Page MenuHomePhabricator

Access to HUE for Mayakpwiki
Closed, ResolvedPublic1 Estimated Story Points

Description

Wikitech username: Mayakpwiki
preferred shell username: Mayakpwiki
developer access username / Instance shell account name in preferences: Mayakpwiki
Full name: Maya Kampurath

REQUEST : I would like to get access to HUE to be able to explore and query our Data Lake. I am a contractor working as a Data Quality Analyst in the Product Analytics team and Kate Zimmerman is my manager.

I have signed the NDA with Legal and have also been added to the NDA group.

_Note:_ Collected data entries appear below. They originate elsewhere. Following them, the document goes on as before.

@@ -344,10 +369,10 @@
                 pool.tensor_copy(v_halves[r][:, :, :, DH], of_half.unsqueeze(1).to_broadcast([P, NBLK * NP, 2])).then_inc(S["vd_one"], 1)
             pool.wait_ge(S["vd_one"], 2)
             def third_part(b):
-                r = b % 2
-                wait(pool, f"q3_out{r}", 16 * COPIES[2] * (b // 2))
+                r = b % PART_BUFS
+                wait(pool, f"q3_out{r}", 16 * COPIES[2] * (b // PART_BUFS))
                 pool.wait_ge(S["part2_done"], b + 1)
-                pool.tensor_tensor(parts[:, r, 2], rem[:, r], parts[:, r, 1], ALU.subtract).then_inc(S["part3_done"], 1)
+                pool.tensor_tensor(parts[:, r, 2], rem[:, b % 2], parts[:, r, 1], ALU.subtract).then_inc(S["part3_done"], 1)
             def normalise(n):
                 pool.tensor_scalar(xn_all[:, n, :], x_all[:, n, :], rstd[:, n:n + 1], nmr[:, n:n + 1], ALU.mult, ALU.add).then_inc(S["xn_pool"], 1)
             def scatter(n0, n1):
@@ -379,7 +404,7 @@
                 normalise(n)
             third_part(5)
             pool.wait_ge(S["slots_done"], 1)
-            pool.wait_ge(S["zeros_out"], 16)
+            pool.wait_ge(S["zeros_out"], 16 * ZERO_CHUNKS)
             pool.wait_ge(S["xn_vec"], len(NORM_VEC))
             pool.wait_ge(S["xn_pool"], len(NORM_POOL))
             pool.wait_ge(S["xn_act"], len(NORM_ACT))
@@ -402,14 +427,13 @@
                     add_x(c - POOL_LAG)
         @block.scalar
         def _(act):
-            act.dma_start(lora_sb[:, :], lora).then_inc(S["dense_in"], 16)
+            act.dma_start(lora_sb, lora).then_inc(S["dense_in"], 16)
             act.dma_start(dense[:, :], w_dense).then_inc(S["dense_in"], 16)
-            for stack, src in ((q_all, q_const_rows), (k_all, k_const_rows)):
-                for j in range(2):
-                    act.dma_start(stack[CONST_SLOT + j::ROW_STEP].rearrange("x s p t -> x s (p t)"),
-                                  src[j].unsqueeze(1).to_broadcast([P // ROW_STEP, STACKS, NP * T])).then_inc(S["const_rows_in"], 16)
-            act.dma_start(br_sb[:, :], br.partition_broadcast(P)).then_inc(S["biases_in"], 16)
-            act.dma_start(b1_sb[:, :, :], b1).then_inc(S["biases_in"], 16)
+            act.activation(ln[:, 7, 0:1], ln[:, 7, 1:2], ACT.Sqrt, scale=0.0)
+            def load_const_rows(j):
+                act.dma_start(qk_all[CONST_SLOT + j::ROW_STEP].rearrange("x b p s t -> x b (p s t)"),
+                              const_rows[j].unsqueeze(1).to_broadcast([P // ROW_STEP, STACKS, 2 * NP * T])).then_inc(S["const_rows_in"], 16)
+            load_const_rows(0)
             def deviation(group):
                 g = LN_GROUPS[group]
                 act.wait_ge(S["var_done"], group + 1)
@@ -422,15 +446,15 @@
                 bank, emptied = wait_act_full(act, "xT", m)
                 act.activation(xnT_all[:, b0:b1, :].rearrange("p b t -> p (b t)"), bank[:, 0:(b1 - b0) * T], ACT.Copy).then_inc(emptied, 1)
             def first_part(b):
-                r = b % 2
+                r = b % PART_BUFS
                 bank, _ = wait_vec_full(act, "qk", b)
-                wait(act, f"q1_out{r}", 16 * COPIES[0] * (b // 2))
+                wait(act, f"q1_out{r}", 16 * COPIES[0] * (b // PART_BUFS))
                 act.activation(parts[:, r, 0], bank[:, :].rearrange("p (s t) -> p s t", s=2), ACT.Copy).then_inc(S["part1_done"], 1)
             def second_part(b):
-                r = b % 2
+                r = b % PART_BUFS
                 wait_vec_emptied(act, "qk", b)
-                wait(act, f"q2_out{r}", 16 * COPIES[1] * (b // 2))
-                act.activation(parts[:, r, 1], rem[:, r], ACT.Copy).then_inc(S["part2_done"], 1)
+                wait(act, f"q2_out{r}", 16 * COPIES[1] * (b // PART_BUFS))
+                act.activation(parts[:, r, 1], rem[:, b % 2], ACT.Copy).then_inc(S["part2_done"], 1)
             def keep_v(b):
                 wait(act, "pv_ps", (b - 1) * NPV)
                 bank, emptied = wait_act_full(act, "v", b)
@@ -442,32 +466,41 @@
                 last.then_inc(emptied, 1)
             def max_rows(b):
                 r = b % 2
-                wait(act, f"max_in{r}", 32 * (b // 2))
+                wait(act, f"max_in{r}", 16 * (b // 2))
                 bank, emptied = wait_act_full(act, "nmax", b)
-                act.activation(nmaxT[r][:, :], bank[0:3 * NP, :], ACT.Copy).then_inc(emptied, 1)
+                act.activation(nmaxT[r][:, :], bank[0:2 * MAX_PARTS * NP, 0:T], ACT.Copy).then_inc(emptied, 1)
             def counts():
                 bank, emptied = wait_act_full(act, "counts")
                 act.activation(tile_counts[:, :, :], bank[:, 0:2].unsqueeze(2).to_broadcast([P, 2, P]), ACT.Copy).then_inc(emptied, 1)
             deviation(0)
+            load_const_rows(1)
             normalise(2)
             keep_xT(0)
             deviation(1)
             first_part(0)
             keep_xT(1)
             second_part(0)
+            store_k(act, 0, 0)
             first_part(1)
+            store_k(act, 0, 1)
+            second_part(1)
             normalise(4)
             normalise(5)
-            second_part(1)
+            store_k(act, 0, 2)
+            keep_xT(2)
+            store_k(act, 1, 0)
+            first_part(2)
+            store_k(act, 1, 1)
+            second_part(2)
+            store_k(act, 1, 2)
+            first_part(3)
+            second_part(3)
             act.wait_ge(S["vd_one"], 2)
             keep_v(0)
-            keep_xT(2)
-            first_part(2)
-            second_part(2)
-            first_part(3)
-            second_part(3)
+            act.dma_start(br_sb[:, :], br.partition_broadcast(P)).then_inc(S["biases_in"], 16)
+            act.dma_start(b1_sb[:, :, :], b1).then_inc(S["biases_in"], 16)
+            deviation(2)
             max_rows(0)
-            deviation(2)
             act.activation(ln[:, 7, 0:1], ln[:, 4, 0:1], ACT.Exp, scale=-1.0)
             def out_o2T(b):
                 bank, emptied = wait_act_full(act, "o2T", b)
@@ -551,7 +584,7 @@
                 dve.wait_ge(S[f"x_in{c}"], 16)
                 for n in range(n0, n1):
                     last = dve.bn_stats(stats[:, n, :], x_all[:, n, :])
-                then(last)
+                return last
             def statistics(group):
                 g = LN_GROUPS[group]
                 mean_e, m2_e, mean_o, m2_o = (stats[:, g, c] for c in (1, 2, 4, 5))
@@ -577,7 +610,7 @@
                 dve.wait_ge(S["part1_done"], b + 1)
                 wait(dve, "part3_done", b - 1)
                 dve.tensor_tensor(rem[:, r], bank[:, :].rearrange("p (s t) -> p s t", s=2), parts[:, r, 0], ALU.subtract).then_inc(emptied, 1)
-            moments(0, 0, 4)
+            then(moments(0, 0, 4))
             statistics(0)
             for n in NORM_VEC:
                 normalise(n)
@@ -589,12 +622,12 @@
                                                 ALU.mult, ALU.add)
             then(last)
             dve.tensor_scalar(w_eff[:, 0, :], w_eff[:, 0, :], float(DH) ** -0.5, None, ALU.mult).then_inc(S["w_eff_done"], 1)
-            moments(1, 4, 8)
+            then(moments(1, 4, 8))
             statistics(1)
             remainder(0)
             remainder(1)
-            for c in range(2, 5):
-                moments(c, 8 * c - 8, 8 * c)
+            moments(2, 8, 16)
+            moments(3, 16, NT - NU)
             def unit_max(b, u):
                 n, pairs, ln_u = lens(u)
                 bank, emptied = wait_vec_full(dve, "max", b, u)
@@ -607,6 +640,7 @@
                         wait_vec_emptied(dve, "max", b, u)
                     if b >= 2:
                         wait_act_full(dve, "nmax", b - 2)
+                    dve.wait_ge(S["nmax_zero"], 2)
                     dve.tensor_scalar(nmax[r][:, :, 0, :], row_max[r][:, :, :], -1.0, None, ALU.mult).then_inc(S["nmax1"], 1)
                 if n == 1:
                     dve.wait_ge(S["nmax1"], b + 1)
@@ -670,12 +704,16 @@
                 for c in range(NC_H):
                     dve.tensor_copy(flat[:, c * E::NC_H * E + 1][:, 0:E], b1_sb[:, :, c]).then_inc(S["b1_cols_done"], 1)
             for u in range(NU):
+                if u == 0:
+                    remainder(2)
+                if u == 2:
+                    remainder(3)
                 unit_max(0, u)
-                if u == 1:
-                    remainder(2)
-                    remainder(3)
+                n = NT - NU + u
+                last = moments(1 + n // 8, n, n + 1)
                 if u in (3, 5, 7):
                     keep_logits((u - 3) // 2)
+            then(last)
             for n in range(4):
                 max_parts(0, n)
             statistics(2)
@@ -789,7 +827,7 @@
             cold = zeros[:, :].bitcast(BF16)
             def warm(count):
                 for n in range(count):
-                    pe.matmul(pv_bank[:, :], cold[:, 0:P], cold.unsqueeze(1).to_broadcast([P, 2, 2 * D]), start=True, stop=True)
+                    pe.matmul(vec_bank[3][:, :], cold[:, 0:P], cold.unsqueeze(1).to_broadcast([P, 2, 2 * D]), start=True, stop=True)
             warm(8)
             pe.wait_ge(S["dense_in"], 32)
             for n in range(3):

Reference task where my initial access was set up: T227633: Requesting access to machines [stat1004, stat1007, stat1006, notebook1003, and notebook1004] and groups for Mayakpwiki

Event Timeline

@Mayakp.wiki the nda group will give you access to hue, best place to do your work is probably jupyter notebooks as they are intended as a repository of queries and work to share with others

@Nuria: It was worked out on IRC that they probably need their Hue account created, since they already have NDA LDAP access, see: https://wikitech.wikimedia.org/wiki/Analytics/Systems/Cluster/Access#HTTP_Access

@Mayakp.wiki just a comment on hue. It might not be the best tool for querying the data lake. We (as in the analytics team) prefer using either hive/beeline directly or jupyter notebooks.

Hue's UI is so bad.

fdans moved this task from Incoming to Operational Excellence on the Analytics board.
fdans moved this task from Operational Excellence to Ops Week on the Analytics board.

This seems to be something that the Analytics team needs to handle directly, rather than ops clinic duty, as the directions for HUE require someone who is already an Admin on it to grant other access.

(If this isn't the case, and it should be handled by clinic duty, please state such!)

@fdans : yes I will be using Jupyter notebooks for the most part but would like to get HUE access for simple queries like validate the metrics values on Turnilo/Superset dashboards. Also, I feel the Hue UI is good for being able to see sample data in a table. It would be beneficial to do these small checks via HUE.
Thanks and please let me know where we stand on the access.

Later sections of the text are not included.